The Halifax Building Society was a British bank based in the town of the same name in West Yorkshire, England. It was an independent British bank that became a trading division of the Bank of Scotland, which eventually became an entirely owned subsidiary of today’s banking giant Lloyds Banking Group. Even as a subsidiary of a subsidiary, Halifax remains the biggest residential mortgages and savings accounts provider in the United Kingdom. In the 2016 British Bank Awards, it came in fifth in the overall rankings.
Halifax arose as a building society in the year 1853. These societies were organizations which allowed individuals with extra money to invest them in a pool for loaning out money to others who wished to buy or build a house. This particular building society grew into the biggest building society in all of the U.K. by 1913. From this point on, it only continued to expand and financially prosper. It held the number one lending position in Great Britain as an independent company through 1997 when the bank demutualized.
The early history of the Halifax Permanent Benefit Building and Investment Society allowed it to grow into the mortgage lending giant of the twentieth century. The idea became formulated at the Old Cock Inn in a meeting room above it close to where the first building of the Building Society would later be located. Local working people all benefited from the establishment of such a society. Those investors who had extra cash on hand could invest it in the society. They would receive interest payments. Borrowers were then able to apply for and receive loans to allow them to pay for buying a house.
Halifax Building Society did not expand through the typical mergers and acquisitions of other societies of the time. Instead, they grew organically. They began opening up branches all around the United Kingdom. They achieved the status of largest building society in Great Britain by 1913. They opened their first office in London by 1924 and the first locations in Scotland by 1928.
With the demutualization of 1997, the company evolved into a public limited company named Halifax plc.
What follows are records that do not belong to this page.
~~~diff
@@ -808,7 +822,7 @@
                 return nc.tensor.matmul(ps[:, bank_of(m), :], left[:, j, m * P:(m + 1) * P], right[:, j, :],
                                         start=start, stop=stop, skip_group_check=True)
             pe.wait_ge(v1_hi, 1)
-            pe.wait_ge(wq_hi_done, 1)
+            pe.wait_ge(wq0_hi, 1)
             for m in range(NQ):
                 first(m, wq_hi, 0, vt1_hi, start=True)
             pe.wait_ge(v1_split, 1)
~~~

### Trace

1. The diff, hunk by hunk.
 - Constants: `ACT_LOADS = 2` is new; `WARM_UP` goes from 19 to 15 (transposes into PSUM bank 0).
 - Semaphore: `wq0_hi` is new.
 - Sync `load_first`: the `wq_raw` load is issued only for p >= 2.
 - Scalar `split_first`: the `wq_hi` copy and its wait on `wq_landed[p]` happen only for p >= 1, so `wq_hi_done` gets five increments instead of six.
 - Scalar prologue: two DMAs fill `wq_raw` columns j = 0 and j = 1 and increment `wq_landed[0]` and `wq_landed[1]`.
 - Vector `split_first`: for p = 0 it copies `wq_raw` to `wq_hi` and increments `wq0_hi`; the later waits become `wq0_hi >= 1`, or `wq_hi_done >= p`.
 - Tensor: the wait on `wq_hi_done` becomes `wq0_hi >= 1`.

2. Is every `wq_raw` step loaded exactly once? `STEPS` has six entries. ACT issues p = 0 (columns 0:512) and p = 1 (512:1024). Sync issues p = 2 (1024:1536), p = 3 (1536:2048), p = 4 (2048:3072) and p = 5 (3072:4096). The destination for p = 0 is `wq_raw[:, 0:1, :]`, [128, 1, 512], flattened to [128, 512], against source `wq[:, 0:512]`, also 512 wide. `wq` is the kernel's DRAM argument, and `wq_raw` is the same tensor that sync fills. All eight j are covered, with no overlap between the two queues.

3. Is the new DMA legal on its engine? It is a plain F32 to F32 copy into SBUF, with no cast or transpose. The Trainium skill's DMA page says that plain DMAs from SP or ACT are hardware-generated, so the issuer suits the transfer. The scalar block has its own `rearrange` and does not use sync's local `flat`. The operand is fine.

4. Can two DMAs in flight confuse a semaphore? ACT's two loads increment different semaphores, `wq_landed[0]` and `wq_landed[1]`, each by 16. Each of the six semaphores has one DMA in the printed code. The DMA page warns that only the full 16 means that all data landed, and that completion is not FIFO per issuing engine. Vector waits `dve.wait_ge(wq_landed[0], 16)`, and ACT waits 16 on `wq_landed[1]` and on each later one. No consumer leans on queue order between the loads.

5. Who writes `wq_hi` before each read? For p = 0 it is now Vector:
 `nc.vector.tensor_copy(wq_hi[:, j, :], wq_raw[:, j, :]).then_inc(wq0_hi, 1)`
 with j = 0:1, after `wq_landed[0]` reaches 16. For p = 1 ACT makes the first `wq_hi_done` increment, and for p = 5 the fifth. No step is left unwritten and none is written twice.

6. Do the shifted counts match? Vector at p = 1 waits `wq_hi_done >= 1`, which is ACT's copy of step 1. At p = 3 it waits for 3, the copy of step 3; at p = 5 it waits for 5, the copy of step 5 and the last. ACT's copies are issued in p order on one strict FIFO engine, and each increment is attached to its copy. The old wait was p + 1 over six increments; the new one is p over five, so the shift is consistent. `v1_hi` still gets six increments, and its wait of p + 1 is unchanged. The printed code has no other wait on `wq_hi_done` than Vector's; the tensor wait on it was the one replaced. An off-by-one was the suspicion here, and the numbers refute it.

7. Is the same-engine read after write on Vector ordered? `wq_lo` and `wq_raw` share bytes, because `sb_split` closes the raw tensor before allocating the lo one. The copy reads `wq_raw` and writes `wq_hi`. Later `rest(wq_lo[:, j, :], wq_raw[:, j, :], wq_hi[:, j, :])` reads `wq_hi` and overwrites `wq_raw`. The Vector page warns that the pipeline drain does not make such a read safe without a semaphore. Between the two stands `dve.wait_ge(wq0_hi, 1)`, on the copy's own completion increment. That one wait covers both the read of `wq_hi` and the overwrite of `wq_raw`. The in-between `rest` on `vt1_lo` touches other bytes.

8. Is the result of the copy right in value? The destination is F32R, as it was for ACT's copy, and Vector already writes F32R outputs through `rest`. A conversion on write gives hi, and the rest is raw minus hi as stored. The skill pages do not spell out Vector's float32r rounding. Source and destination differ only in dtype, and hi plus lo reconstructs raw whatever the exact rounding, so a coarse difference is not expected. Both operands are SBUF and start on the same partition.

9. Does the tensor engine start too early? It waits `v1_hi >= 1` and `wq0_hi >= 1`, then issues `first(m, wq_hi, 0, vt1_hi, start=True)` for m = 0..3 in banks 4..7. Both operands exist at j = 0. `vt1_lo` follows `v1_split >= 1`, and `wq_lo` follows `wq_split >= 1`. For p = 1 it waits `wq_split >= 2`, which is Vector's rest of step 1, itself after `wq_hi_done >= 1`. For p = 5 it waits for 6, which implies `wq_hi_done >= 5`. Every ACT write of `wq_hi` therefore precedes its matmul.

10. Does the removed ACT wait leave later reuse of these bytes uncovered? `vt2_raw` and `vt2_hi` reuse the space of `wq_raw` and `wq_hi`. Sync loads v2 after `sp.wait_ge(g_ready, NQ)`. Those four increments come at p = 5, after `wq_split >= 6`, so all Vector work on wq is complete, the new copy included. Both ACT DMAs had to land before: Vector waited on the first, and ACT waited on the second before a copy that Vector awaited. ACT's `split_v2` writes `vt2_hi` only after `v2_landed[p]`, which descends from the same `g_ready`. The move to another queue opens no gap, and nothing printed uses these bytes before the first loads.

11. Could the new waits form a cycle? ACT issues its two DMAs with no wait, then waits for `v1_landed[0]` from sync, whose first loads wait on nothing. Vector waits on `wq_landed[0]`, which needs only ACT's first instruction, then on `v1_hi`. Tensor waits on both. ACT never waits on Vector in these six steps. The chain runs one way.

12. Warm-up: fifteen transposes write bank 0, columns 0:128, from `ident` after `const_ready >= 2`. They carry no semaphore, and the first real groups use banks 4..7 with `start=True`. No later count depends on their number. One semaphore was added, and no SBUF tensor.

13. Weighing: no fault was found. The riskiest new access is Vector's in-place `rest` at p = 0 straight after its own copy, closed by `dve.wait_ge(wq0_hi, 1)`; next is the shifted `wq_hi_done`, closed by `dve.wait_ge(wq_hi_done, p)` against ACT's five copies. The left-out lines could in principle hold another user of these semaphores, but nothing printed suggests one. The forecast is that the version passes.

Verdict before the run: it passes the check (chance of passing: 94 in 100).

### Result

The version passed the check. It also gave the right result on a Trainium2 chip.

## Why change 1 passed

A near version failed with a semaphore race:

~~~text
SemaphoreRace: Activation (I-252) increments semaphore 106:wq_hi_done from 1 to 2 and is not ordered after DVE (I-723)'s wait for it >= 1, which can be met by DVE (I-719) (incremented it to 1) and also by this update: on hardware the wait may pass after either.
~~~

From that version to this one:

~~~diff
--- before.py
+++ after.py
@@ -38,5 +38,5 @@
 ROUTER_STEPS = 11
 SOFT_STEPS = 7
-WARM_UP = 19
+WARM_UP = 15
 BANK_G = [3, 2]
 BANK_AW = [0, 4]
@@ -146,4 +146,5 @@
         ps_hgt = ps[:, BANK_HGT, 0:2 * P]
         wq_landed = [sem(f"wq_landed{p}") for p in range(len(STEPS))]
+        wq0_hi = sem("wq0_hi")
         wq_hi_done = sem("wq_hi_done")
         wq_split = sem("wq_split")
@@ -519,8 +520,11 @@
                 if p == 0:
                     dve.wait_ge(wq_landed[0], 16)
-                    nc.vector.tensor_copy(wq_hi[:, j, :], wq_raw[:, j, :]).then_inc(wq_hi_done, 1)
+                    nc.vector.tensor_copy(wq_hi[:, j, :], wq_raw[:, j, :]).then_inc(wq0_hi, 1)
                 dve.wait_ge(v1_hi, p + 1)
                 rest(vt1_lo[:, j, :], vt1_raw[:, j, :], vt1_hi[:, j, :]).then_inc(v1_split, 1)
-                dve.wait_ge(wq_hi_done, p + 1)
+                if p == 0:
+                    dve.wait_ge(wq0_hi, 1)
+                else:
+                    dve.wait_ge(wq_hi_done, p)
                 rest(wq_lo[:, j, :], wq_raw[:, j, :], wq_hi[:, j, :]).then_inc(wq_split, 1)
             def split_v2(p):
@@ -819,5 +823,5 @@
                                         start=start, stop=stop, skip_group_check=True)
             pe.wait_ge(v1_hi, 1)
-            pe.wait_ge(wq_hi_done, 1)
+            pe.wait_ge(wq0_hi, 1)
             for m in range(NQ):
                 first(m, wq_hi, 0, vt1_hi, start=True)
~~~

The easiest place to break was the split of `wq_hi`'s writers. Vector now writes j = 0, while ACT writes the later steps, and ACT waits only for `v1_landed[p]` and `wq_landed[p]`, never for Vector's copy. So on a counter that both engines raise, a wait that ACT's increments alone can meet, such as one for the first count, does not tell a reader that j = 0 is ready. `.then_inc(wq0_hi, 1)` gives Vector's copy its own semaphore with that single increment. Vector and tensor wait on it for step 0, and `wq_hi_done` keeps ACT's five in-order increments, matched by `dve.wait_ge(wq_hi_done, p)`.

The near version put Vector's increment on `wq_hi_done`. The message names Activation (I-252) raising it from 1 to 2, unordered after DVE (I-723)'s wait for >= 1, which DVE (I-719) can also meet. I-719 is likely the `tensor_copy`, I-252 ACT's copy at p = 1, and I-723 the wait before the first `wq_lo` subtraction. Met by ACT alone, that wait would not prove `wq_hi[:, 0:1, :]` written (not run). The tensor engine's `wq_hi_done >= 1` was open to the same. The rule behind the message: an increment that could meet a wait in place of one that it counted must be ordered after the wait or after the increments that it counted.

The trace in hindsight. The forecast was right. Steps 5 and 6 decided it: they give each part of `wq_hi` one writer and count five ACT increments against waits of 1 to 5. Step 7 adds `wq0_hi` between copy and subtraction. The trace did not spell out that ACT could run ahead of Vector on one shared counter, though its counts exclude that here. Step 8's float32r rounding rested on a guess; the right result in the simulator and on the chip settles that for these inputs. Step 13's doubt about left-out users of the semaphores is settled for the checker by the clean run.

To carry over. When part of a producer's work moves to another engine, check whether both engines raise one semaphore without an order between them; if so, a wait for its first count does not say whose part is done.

This important entity became a component of the best known London Stock Exchange index the FTSE 100. The company went through another name change in 2001 as it merged with the Bank of Scotland’s The Governor and Company to form HBOS. The company’s long and proud independent history ended in 2006 when an act called the HBOS Group Reorganization Act of 2006 transferred all bank assets and liabilities of the group over to the Bank of Scotland which also became a standard plc company holding Halifax as one of its divisions.
The new group ran into trouble in the financial crisis and had to be rescued. The HBOS began suffering from collapsing stock prices and rampant speculation on its future at the end of 2008. At this point, Lloyds Banking Group intervened and took over both Bank of Scotland plc and HBOS in January of 2009. Lloyds TSB applied to the Court of Sessions which approved them taking over HBOS in a January 12, 2009 ruling. Bank of Scotland along with HBOS officially became a part of the Lloyds Banking Group family on January 19, 2009.
Troubles continued after the merger. The Bank of Scotland announced on February 9, 2010 it would be closing its 44 retail bank branches in Ireland. The deteriorating economic environment and crisis were the reasons Halifax gave out for the closures. In August of that year, they announced that the last business of Bank of Scotland Ireland would be wound down by the conclusion of the year. This resulted from an over $2 billion loss they booked during the first six months of the year because of failed loans they made earlier to property developers.